Echoes of 1789

France as we know it today started with the French Merchant’s Revolution of 1789, closely matching the American Merchant’s Revolution of 1789 that gave America its current Constitution. I am not using the term “Merchant” as a substitute for “Jew,” although undoubtedly there was some overlap. Rather, I am speaking of events sparked and financed by mercantile interests, motivated by the desire to escape the confinement of church and monarch in order to become a law unto themselves.

I realize that might be a heavy lift conceptually, especially for Americans who grew up with a national mythology recounting the Boston Tea Party, the Stamp Tax and the symbolism of our flag. History here … is not well taught. To understand the details of the U.S. Constitution being imposed to serve mercantile interests, please read the excellent book “Hologram of Liberty.” Until you get a chance to read that, please ask yourself: why were the things we take as most fundamental to our government, such as the first and second amendments, added afterwards at the behest of the Constitution’s opponents rather than being included in the document itself?

Meanwhile a revolution was taking place in France. Though most history books describe the French Revolution as a rebellion by agitated common folk against abuses of the Monarchy and the Church, it would be better described as a rebellion fomented and bankrolled by a mercantile-banking elite in order to establish a government more favorable to their power. They secured public cooperation through promises of what we’d identify as socialism today, and when that didn’t work, through terror. Perhaps this modus operandi seems familiar?

The French Merchant’s Revolution was the beginning of modern globalism in earnest, and it specifically aimed to be such. Leading the aristocracy, the most learned classes and priests to the guillotine, and later the massacre of untold thousands, the revolution inspired terror in all who dared dissent. The rise of Napoleon and the Napoleonic wars changed the face of aristocracy on the European Continent, and the fear of a similar revolution in Britain inspired over-reactions that created a self-fulfilling prophecy. By the end of the Napoleonic wars, the fates of France, Britain and increasingly the United States were tied to globalized banking and mercantile interests.

The French have a rich history of Arthurian legends, and it is quite possible those legends originated in France. The Roman wars against the Druids, whom we generally associate with the British Isles, actually took place in the area that is now modern France. France has always had an independent streak separating it from the rest of Europe. Sometimes, as with the Franco-Ottoman alliance that lasted over 250 years, it posed an impediment to organizing the European defenses that culminated in the pivotal Battle of Lepanto.

But something that is not well known is that France is also the intellectual epicenter of European nationalist resurgence. Led by such luminaries as Alain de Benoist and Guillaume Faye, European New Right philosophy has formed the intellectual superstructure and planted the seeds that have grown nationalist resurgence all across Europe. Though the French Revolution gave us the invaluable metric system, beyond that there has long been a discontent with the status quo among the French, particularly the provincial French who have always had an eye toward tradition, quality and beauty.

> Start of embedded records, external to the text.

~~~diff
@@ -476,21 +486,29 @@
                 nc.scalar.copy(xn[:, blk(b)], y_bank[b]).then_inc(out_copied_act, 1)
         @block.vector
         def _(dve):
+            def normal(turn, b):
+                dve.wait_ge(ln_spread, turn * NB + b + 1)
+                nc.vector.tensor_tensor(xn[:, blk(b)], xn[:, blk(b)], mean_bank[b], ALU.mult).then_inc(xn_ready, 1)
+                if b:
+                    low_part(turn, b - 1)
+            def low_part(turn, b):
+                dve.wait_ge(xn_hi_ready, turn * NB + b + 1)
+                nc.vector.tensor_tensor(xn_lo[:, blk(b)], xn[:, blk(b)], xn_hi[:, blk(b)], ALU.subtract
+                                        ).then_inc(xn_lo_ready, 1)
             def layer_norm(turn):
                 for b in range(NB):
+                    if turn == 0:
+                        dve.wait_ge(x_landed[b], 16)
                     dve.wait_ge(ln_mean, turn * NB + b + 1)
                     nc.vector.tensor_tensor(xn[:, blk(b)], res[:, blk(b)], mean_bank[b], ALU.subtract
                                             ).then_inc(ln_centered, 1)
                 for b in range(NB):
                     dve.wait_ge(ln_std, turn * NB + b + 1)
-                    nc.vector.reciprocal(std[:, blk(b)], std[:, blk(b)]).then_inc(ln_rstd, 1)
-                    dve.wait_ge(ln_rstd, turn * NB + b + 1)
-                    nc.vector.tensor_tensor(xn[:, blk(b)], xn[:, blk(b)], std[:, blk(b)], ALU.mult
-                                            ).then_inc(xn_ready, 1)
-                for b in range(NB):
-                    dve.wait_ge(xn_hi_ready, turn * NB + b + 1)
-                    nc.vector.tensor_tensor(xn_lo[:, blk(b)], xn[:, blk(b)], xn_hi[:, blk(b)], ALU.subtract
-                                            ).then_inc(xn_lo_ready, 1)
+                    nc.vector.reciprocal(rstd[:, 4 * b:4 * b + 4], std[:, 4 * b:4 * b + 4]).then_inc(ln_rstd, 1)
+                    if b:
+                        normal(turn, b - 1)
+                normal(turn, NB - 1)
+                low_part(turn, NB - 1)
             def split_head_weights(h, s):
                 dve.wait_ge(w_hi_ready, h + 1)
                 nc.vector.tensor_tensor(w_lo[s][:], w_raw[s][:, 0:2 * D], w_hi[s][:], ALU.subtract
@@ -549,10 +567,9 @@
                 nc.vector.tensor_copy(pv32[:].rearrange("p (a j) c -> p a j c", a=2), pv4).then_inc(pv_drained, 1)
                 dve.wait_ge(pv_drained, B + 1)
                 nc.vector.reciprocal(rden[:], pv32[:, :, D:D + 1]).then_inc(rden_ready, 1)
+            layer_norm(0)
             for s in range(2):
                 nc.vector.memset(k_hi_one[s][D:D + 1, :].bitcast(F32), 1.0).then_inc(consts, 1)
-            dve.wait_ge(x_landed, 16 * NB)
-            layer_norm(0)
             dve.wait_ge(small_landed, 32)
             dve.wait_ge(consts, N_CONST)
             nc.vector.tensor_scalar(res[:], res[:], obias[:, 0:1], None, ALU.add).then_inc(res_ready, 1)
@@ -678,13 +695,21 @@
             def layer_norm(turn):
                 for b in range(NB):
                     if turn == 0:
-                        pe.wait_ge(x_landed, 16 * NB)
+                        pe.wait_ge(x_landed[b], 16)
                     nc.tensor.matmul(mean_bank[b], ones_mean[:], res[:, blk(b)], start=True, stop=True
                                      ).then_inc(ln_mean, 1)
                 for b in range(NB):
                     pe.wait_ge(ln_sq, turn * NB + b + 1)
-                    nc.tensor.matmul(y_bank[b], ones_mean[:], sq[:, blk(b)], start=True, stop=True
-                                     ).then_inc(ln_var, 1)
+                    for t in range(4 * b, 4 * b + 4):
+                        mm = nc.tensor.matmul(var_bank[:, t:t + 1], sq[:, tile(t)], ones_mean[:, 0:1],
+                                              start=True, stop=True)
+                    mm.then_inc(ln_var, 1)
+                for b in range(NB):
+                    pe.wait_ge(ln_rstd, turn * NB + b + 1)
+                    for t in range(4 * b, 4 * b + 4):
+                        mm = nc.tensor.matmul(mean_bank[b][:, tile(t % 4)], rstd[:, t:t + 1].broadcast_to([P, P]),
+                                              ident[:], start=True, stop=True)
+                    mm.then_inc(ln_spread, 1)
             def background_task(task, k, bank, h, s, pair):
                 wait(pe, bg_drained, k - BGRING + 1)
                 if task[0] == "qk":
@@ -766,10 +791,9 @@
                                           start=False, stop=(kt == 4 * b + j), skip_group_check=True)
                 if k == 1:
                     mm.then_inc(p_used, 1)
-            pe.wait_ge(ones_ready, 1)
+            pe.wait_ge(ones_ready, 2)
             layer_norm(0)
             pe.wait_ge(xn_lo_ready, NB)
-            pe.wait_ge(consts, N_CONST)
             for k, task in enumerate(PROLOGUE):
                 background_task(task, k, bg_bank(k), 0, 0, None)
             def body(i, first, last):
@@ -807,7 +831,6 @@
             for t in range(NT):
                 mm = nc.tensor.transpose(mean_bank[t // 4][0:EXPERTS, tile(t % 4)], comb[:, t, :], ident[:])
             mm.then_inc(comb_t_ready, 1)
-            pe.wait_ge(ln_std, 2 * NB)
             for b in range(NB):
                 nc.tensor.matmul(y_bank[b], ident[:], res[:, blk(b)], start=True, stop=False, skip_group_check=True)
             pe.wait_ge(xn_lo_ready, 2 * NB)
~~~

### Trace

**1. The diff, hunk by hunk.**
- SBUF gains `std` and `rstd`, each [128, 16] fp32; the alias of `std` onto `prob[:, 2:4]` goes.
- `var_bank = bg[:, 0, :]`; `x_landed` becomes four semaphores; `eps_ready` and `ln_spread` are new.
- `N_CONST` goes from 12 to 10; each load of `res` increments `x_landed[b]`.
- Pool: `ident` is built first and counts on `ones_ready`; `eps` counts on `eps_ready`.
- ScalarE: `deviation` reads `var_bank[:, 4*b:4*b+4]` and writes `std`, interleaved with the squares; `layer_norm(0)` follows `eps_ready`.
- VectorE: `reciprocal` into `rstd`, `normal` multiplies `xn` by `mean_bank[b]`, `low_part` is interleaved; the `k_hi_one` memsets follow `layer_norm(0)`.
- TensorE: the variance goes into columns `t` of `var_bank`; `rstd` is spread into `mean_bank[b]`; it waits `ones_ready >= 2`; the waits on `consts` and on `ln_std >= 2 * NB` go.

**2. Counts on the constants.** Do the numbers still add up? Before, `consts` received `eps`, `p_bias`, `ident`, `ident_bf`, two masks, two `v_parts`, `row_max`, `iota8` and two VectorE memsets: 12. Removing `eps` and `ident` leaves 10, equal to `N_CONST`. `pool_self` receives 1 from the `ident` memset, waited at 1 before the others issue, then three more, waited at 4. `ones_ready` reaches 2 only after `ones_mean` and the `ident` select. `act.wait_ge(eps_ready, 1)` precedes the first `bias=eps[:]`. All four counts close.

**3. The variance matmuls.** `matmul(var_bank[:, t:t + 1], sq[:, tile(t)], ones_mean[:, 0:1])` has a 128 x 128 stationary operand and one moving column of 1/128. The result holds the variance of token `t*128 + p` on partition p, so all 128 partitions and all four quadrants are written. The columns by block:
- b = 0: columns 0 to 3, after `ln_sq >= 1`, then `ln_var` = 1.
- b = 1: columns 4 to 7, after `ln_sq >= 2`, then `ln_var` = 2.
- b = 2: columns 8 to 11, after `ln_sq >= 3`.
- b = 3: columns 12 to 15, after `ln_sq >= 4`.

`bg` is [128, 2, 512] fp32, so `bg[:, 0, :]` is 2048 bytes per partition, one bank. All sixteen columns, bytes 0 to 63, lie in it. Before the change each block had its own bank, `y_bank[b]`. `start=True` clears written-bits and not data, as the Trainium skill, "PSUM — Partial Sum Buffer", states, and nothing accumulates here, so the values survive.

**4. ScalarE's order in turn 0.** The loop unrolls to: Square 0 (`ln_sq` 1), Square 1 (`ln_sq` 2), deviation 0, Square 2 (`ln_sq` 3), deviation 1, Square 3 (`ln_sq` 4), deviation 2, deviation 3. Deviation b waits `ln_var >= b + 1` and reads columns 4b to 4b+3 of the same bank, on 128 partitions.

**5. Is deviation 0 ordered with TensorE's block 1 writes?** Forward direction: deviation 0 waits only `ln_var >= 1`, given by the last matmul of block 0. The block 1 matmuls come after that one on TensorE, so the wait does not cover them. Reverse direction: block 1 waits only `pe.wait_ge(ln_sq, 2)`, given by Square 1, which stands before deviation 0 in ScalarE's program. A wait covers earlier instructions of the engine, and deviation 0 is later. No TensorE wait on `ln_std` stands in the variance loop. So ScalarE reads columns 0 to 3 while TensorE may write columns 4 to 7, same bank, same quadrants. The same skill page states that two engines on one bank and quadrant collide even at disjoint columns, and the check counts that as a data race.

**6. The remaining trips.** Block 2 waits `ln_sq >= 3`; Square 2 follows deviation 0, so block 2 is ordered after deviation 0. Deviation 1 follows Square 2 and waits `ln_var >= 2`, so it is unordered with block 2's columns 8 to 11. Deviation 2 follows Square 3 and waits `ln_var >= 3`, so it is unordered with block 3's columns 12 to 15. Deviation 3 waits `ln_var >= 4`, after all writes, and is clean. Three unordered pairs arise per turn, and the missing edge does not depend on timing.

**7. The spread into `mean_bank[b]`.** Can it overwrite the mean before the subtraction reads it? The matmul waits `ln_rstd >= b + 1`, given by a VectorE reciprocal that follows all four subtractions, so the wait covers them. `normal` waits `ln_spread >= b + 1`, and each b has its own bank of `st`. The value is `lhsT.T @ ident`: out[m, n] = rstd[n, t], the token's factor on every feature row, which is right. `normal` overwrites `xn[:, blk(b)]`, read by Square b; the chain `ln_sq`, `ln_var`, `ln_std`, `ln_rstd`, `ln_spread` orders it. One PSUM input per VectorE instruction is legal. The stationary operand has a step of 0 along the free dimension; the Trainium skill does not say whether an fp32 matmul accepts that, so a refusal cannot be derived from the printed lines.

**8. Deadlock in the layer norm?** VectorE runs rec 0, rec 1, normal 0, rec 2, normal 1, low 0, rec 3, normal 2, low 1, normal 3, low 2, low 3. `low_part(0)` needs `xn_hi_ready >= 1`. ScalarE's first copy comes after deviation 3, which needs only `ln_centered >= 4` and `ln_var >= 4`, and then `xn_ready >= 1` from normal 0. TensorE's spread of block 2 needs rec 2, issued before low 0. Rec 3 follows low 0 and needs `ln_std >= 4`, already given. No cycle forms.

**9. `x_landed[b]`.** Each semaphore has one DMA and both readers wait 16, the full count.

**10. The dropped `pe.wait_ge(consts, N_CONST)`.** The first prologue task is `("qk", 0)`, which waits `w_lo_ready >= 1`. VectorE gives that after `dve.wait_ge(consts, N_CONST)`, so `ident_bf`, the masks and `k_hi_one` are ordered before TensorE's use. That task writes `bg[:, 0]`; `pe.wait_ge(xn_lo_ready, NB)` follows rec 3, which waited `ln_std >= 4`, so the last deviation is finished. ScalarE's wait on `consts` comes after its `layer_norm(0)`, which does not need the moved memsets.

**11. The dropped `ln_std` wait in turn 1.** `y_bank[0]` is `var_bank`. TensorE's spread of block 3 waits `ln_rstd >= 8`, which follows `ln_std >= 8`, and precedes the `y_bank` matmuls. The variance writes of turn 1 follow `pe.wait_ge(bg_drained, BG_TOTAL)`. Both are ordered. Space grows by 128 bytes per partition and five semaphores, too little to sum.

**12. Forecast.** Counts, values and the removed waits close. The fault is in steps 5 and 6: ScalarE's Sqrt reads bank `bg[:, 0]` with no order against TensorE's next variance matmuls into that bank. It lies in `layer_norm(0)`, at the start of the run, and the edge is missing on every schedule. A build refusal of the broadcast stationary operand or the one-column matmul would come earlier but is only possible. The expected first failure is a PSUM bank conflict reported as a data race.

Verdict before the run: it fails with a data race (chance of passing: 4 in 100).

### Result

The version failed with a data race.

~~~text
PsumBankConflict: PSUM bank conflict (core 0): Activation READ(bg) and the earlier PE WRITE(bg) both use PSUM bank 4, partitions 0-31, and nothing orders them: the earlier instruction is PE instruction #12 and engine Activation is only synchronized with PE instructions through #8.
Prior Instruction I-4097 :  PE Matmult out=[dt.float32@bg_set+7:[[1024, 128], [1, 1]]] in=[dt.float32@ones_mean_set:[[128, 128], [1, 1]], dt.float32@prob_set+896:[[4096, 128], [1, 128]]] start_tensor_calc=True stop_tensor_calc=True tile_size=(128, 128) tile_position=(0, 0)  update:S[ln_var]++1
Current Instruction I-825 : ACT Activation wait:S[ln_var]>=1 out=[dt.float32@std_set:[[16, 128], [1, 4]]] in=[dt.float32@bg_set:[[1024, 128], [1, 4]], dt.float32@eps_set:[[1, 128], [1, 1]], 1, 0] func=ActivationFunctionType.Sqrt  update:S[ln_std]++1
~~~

And this is the context in which the yellow vests of France come to the fore.

As has occurred all across Western Europe and the European Diaspora, the dominance of globalism and governments that use “democracy” as cover to legitimize oligarchic rule by a financial elite have progressively marginalized the Peoples who originally gave rise to those states. The infamous U.N. Agenda 21, intended to force everyone into dense cities, hit first and hardest in Italy, Spain and France. (In some places you can now buy entire vacant towns – cheap.)

Especially in the countryside, once the very heart of what it meant to be French, the people have been inexorably excluded financially. As the provincial towns transformed from hubs of culture into rows of empty homes and vacant shops, extended family ties were severed, causing a level of underlying existential misery. Macron promised to alleviate this, and at least partially and temporarily revive the towns by holding the line on petroleum taxes which would allow people to live in the countryside, even if it meant commuting.

When Macron surrendered to the “global warming” agenda (as he likely intended from the beginning) and raised petroleum taxes anyway, it wasn’t just about paying a bit more at the pump. It was about continuing to empty the heart of France, denying access to extended family, and forcing the native Frenchmen into unwanted contact with burgeoning Third World hordes in cosmopolitan centers where tradition is replaced by the Euro and they felt themselves strangers in the country of their forefathers. It was about continuing more than two centuries of abuse of the native Frenchmen, sacrificing all that is noble and beautiful in France to an agenda to make billionaires even richer, sacrificing their quality … to equality.

The yellow vests are spontaneous, leaderless and without philosophy. Likely, many could not articulate what I just described. But when I was there, in the French countryside working with their traditional agriculture to produce food of unsurpassed quality, I could feel it. At the time, I didn’t have the words either, but now I do. There was a sense of pride in advancing a timeless, uniquely French tradition as perfectly as possible while hovering impotently at the brink of irrevocable loss.

I can’t tell you where the yellow vests are going, but I can tell you whence they came, and I can tell you that nationalists now control many small towns in France and came in second during the last presidential election. It may not be today, but the time draws nigh when the Apostles of Epic Evil shall be revealed, reviled and rejected.